--- Data shown Enclosed Below ---
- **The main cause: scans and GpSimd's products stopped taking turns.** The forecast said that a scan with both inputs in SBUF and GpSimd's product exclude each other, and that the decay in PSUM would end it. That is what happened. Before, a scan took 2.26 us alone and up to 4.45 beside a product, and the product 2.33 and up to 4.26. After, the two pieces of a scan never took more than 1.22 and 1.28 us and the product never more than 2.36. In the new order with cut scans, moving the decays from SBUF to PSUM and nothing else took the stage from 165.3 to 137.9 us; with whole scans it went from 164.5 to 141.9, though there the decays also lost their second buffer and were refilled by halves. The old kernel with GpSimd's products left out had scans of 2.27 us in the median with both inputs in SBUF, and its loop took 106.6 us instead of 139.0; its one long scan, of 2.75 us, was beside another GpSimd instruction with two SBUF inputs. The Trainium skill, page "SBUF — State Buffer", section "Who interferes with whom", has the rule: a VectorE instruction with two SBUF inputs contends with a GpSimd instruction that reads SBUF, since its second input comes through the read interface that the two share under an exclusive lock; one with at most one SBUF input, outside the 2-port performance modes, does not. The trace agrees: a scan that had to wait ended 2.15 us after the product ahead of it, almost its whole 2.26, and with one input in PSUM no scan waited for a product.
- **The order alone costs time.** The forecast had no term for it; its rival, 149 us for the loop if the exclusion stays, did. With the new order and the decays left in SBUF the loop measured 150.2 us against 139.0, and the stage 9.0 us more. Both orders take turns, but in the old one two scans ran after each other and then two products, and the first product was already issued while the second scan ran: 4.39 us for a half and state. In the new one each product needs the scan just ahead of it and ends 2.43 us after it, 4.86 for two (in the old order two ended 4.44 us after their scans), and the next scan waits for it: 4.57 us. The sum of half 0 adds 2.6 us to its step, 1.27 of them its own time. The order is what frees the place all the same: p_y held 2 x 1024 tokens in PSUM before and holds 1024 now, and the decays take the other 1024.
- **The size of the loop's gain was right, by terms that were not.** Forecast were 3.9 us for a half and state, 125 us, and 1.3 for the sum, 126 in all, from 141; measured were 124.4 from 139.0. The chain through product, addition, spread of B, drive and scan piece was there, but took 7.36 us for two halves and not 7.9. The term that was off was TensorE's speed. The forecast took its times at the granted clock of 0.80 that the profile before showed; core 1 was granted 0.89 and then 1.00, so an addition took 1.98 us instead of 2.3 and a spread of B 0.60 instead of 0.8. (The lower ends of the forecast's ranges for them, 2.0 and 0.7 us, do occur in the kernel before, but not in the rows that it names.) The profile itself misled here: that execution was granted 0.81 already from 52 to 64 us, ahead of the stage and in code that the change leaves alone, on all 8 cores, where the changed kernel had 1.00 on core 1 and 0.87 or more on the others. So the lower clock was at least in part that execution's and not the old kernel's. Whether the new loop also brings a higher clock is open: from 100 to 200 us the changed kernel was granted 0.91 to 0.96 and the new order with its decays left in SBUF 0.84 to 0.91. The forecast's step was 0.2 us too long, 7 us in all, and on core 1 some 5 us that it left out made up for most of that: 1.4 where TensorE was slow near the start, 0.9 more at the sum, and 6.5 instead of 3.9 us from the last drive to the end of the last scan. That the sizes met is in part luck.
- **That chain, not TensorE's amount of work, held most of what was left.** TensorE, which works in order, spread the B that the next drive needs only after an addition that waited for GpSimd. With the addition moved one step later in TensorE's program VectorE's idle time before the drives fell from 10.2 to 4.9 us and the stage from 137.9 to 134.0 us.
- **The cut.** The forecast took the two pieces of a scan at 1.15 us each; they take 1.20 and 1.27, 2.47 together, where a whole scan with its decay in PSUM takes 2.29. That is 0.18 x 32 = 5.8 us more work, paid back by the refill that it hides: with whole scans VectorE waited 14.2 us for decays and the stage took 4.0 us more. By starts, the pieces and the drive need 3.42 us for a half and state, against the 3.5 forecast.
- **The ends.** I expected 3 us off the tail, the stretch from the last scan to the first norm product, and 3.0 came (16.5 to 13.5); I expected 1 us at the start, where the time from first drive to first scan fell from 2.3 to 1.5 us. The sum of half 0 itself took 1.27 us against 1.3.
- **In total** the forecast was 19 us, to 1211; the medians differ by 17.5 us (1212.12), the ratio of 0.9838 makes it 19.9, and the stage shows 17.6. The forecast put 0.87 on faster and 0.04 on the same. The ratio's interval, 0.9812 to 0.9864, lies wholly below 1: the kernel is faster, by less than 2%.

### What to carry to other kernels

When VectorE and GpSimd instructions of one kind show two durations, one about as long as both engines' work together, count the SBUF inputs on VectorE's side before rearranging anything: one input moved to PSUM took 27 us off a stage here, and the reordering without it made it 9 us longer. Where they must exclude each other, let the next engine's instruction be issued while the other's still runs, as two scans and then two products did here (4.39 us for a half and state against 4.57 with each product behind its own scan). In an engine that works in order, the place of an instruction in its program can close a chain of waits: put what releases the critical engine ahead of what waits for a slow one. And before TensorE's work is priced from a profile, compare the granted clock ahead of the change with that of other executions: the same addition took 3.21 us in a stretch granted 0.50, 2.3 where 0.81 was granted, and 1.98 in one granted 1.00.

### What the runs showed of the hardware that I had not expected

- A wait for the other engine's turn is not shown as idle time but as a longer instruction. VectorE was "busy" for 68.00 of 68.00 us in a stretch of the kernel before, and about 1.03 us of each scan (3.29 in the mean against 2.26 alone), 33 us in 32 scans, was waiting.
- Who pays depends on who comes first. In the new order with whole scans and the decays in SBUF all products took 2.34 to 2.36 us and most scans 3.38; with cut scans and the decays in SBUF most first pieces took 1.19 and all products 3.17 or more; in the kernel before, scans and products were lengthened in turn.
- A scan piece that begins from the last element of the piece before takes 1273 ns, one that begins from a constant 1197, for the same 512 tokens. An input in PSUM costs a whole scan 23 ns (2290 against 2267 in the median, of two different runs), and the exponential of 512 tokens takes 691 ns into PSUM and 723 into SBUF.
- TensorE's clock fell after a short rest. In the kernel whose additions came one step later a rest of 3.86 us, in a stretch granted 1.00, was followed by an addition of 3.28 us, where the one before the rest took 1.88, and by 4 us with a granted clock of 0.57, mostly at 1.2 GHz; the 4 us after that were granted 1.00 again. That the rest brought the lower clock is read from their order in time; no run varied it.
--- End of Enclosed Data shown ---
» Work required: Copy each record above so that no word or mark differs.

» Response box:
- **The main cause: scans and GpSimd's products stopped taking turns.** The forecast said that a scan with both inputs in SBUF and GpSimd's product exclude each other, and that the decay in PSUM would end it. That is what happened. Before, a scan took 2.26 us alone and up to 4.45 beside a product, and the product 2.33 and up to 4.26. After, the two pieces of a scan never took more than 1.22 and 1.28 us and the product never more than 2.36. In the new order with cut scans, moving the decays from SBUF to PSUM and nothing else took the stage from 165.3 to 137.9 us; with whole scans it went from 164.5 to 141.9, though there the decays also lost their second buffer and were refilled by halves. The old kernel with GpSimd's products left out had scans of 2.27 us in the median with both inputs in SBUF, and its loop took 106.6 us instead of 139.0; its one long scan, of 2.75 us, was beside another GpSimd instruction with two SBUF inputs. The Trainium skill, page "SBUF — State Buffer", section "Who interferes with whom", has the rule: a VectorE instruction with two SBUF inputs contends with a GpSimd instruction that reads SBUF, since its second input comes through the read interface that the two share under an exclusive lock; one with at most one SBUF input, outside the 2-port performance modes, does not. The trace agrees: a scan that had to wait ended 2.15 us after the product ahead of it, almost its whole 2.26, and with one input in PSUM no scan waited for a product.
- **The order alone costs time.** The forecast had no term for it; its rival, 149 us for the loop if the exclusion stays, did. With the new order and the decays left in SBUF the loop measured 150.2 us against 139.0, and the stage 9.0 us more. Both orders take turns, but in the old one two scans ran after each other and then two products, and the first product was already issued while the second scan ran: 4.39 us for a half and state. In the new one each product needs the scan just ahead of it and ends 2.43 us after it, 4.86 for two (in the old order two ended 4.44 us after their scans), and the next scan waits for it: 4.57 us. The sum of half 0 adds 2.6 us to its step, 1.27 of them its own time. The order is what frees the place all the same: p_y held 2 x 1024 tokens in PSUM before and holds 1024 now, and the decays take the other 1024.
- **The size of the loop's gain was right, by terms that were not.** Forecast were 3.9 us for a half and state, 125 us, and 1.3 for the sum, 126 in all, from 141; measured were 124.4 from 139.0. The chain through product, addition, spread of B, drive and scan piece was there, but took 7.36 us for two halves and not 7.9. The term that was off was TensorE's speed. The forecast took its times at the granted clock of 0.80 that the profile before showed; core 1 was granted 0.89 and then 1.00, so an addition took 1.98 us instead of 2.3 and a spread of B 0.60 instead of 0.8. (The lower ends of the forecast's ranges for them, 2.0 and 0.7 us, do occur in the kernel before, but not in the rows that it names.) The profile itself misled here: that execution was granted 0.81 already from 52 to 64 us, ahead of the stage and in code that the change leaves alone, on all 8 cores, where the changed kernel had 1.00 on core 1 and 0.87 or more on the others. So the lower clock was at least in part that execution's and not the old kernel's. Whether the new loop also brings a higher clock is open: from 100 to 200 us the changed kernel was granted 0.91 to 0.96 and the new order with its decays left in SBUF 0.84 to 0.91. The forecast's step was 0.2 us too long, 7 us in all, and on core 1 some 5 us that it left out made up for most of that: 1.4 where TensorE was slow near the start, 0.9 more at the sum, and 6.5 instead of 3.9 us from the last drive to the end of the last scan. That the sizes met is in part luck.
- **That chain, not TensorE's amount of work, held most of what was left.** TensorE, which works in order, spread the B that the next drive needs only after an addition that waited for GpSimd. With the addition moved one step later in TensorE's program VectorE's idle time before the drives fell from 10.2 to 4.9 us and the stage from 137.9 to 134.0 us.
- **The cut.** The forecast took the two pieces of a scan at 1.15 us each; they take 1.20 and 1.27, 2.47 together, where a whole scan with its decay in PSUM takes 2.29. That is 0.18 x 32 = 5.8 us more work, paid back by the refill that it hides: with whole scans VectorE waited 14.2 us for decays and the stage took 4.0 us more. By starts, the pieces and the drive need 3.42 us for a half and state, against the 3.5 forecast.
- **The ends.** I expected 3 us off the tail, the stretch from the last scan to the first norm product, and 3.0 came (16.5 to 13.5); I expected 1 us at the start, where the time from first drive to first scan fell from 2.3 to 1.5 us. The sum of half 0 itself took 1.27 us against 1.3.
- **In total** the forecast was 19 us, to 1211; the medians differ by 17.5 us (1212.12), the ratio of 0.9838 makes it 19.9, and the stage shows 17.6. The forecast put 0.87 on faster and 0.04 on the same. The ratio's interval, 0.9812 to 0.9864, lies wholly below 1: the kernel is faster, by less than 2%.

### What to carry to other kernels

When VectorE and GpSimd instructions of one kind show two durations, one about as long as both engines' work together, count the SBUF inputs on VectorE's side before rearranging anything: one input moved to PSUM took 27 us off a stage here, and the reordering without it made it 9 us longer. Where they must exclude each other, let the next engine's instruction be issued while the other's still runs, as two scans and then two products did here (4.39 us for a half and state against 4.57 with each product behind its own scan). In an engine that works in order, the place of an instruction in its program can close a chain of waits: put what releases the critical engine ahead of what waits for a slow one. And before TensorE's work is priced from a profile, compare the granted clock ahead of the change with that of other executions: the same addition took 3.21 us in a stretch granted 0.50, 2.3 where 0.81 was granted, and 1.98 in one granted 1.00.

### What the runs showed of the hardware that I had not expected

- A wait for the other engine's turn is not shown as idle time but as a longer instruction. VectorE was "busy" for 68.00 of 68.00 us in a stretch of the kernel before, and about 1.03 us of each scan (3.29 in the mean against 2.26 alone), 33 us in 32 scans, was waiting.
- Who pays depends on who comes first. In the new order with whole scans and the decays in SBUF all products took 2.34 to 2.36 us and most scans 3.38; with cut scans and the decays in SBUF most first pieces took 1.19 and all products 3.17 or more; in the kernel before, scans and products were lengthened in turn.
- A scan piece that begins from the last element of the piece before takes 1273 ns, one that begins from a constant 1197, for the same 512 tokens. An input in PSUM costs a whole scan 23 ns (2290 against 2267 in the median, of two different runs), and the exponential of 512 tokens takes 691 ns into PSUM and 723 into SBUF.
- TensorE's clock fell after a short rest. In the kernel whose additions came one step later a rest of 3.86 us, in a stretch granted 1.00, was followed by an addition of 3.28 us, where the one before the rest took 1.88, and by 4 us with a granted clock of 0.57, mostly at 1.2 GHz; the 4 us after that were granted 1.00 again. That the rest brought the lower clock is read from their order in time; no run varied it.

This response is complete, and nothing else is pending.